La preocupación tenía un calendario. El 5 de enero, Hyundai y Boston Dynamics presentaron en Las Vegas la versión comercial de Atlas y anunciaron su incorporación a la planta de Georgia, Estados Unidos, desde 2028. La compañía describe robots capaces de asumir esfuerzos físicos y tareas peligrosas, con un despliegue gradual. En mayo comunicó, ante inversores reunidos en Boston, su plan de incorporar más de 25.000 unidades a las operaciones fabriles de Hyundai y Kia. Era un proyecto futuro, no una flota ya instalada. La promesa de un trabajo más seguro merece atención; también la pregunta por el destino de quienes realizan esas tareas. Mejorar una operación y garantizar la continuidad laboral son compromisos diferentes. Para evaluar ambos hace falta conocer qué cambiará, en qué plazos y con qué alternativas para las personas afectadas.

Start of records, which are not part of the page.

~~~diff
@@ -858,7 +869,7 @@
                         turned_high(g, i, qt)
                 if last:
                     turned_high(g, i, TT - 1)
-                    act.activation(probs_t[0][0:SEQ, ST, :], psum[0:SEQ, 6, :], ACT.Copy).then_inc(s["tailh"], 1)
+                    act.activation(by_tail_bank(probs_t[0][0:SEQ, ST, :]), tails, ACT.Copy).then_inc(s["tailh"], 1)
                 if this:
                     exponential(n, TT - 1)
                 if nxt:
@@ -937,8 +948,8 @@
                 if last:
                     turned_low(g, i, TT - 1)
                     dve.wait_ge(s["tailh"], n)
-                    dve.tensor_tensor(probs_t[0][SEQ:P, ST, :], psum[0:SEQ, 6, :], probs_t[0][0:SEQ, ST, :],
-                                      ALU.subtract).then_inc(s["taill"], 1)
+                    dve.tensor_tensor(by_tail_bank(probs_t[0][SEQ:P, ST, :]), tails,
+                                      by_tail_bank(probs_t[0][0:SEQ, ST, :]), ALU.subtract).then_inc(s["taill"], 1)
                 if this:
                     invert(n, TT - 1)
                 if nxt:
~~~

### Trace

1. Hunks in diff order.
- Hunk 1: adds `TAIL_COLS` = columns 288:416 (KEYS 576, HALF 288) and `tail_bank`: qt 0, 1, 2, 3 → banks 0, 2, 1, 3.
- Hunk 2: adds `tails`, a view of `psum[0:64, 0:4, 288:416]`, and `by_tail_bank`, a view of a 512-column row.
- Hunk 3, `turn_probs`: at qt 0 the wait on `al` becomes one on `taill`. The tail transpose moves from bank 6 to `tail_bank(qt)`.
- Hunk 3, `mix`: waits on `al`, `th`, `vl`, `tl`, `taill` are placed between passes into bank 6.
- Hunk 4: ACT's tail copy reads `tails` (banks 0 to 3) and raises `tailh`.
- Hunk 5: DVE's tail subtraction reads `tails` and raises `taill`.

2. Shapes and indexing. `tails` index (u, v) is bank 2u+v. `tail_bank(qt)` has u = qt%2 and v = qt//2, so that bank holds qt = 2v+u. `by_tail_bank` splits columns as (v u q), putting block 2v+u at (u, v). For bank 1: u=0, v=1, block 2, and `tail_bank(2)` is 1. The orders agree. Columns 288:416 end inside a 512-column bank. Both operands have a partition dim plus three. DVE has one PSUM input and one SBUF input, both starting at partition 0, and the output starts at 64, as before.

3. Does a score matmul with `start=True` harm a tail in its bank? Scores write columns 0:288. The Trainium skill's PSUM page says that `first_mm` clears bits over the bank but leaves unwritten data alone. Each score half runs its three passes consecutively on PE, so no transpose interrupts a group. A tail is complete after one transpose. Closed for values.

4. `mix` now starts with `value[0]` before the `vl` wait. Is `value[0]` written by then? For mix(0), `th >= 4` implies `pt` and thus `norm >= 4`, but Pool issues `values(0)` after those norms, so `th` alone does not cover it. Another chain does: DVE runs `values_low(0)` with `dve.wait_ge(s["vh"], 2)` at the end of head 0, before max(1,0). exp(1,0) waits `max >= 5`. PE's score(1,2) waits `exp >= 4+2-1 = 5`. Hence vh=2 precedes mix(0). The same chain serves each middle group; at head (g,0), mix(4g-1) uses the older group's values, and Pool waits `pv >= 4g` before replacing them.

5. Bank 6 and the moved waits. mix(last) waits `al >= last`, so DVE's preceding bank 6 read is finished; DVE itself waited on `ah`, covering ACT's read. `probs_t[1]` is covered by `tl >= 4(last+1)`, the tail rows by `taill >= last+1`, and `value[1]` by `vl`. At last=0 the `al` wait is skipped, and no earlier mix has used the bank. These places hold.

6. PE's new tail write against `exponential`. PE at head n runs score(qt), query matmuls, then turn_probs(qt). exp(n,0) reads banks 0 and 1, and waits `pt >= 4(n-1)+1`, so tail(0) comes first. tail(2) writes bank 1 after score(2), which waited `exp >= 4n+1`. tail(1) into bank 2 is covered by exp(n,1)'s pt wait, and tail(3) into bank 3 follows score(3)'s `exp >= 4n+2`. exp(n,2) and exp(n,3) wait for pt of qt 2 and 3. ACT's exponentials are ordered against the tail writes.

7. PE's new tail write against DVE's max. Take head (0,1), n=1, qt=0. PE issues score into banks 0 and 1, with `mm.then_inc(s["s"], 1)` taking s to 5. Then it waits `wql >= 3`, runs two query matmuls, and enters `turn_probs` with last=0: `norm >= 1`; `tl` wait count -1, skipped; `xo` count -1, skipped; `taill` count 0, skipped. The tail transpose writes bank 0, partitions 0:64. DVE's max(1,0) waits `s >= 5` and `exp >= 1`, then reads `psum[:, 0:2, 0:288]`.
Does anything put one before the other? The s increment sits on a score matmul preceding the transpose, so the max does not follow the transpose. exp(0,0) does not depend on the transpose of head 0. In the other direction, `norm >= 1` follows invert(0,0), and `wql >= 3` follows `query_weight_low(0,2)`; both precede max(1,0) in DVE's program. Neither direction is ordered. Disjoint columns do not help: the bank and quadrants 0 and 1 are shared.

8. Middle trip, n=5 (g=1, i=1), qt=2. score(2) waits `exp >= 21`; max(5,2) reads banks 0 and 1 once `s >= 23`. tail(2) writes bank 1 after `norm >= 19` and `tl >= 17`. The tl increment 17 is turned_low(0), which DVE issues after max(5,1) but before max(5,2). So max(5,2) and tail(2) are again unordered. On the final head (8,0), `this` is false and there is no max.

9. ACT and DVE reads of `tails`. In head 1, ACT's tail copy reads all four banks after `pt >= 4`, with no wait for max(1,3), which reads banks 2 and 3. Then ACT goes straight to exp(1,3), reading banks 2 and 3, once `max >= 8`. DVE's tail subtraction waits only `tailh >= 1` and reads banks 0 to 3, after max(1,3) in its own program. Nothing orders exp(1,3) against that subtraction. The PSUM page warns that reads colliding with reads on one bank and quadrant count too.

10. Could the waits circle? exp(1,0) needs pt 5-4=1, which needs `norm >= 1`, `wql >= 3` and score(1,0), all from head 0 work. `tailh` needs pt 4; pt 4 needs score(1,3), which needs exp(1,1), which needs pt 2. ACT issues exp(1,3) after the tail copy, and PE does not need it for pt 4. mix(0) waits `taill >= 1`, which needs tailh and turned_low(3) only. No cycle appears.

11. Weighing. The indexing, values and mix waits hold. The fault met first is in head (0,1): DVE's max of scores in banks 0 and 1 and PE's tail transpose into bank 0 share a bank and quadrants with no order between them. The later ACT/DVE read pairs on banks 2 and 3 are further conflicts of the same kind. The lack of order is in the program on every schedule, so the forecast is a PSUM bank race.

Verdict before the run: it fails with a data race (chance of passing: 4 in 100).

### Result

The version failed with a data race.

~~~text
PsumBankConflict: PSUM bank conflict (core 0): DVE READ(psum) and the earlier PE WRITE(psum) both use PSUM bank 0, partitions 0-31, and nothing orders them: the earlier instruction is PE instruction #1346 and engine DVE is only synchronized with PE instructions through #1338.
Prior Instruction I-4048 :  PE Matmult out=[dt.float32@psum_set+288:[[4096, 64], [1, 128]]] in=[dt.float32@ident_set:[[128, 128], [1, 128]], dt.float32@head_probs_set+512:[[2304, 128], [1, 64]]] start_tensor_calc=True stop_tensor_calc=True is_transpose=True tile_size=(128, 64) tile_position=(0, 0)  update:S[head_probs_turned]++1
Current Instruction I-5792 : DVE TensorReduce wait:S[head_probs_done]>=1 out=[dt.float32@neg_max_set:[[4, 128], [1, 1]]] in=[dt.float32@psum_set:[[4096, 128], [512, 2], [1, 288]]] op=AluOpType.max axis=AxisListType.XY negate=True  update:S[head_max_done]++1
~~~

El sindicato había exigido un acuerdo entre trabajadores y empresa antes del ingreso de los robots. Esa posición permite comprender qué puede buscar un convenio colectivo: convertir preocupaciones concretas en obligaciones escritas sobre capacitación, reubicación, salarios y condiciones de trabajo. Informar una decisión, consultar sus efectos y exigir consentimiento previo tienen alcances distintos. La calidad de la protección depende de los verbos que finalmente se firmen, no nos olvidemos que el convenio colectivo es una fuente de derechos también. Mientras tanto, la huelga elevó la presión: las medidas acumuladas afectaron una producción estimada de 55.200 vehículos, equivalente a más de 2,3 billones de wones en ventas potenciales. Esa estimación no constituye una pérdida contable definitiva. La interrupción productiva explica el incentivo para negociar; el convenio debe establecer después qué puede exigirse y cómo.

La historia tuvo un desenlace que obliga a moderar cualquier relato de victoria sobre las máquinas. El 25 de agosto, hora coreana, las partes alcanzaron un preacuerdo y el lunes 31 los trabajadores lo aprobaron con el 61,55 % de los votos emitidos. se informó un compromiso de continuar las conversaciones sobre empleo ante nuevos negocios; según la empresa, ambas partes reconocieron la importancia de la IA y la robótica. Esa información no acredita un veto general a los robots ni una garantía absoluta contra los despidos. Sin el texto íntegro, atribuirle esas conquistas sería adelantarse a la evidencia. El resultado permite una pregunta más precisa: ¿cuánto poder efectivo se obtuvo para decidir sobre la transformación del trabajo? Una mesa de diálogo puede abrir una protección; su existencia, por sí sola, no determina hasta dónde llegará.

La fuerza de un convenio también depende de las leyes. Hay antecedentes y herramientas complementarias. El convenio acerca la regulación a cada actividad y permite precisar obligaciones; las consecuencias de incumplirlas dependen de su contenido y de la legislación aplicable. Su fuerza debe medirse por la protección conseguida, los trabajadores alcanzados y la posibilidad de reclamar su cumplimiento.

En la Argentina las leyes 14.250 y 23.546, con sus modificaciones, ofrecen un marco para negociar colectivamente las consecuencias laborales de la transformación tecnológica. La pregunta es si nuestros convenios están preparados para anticipar cambios en tareas, salarios y responsabilidades. Una negociación útil debería discutir quién paga la formación, qué alternativas existen antes de eliminar un puesto, cómo se revisan decisiones automatizadas y cómo se distribuyen las mejoras de productividad. Son asuntos que convendría acordar antes de que el cambio llegue convertido en una decisión consumada. Este antecedente nos invita a mirar nuestra propia mesa de trabajo. Como trabajadores, profesionales o empleadores, debemos prepararnos para enfrentar estos desafíos, aunque lleguen de maneras y en momentos diferentes. La cláusula humana empieza cuando quienes soportarán las consecuencias pueden intervenir en las reglas. Estar a la altura de la IA exige que la innovación también pueda discutirse desde la experiencia de quienes trabajan.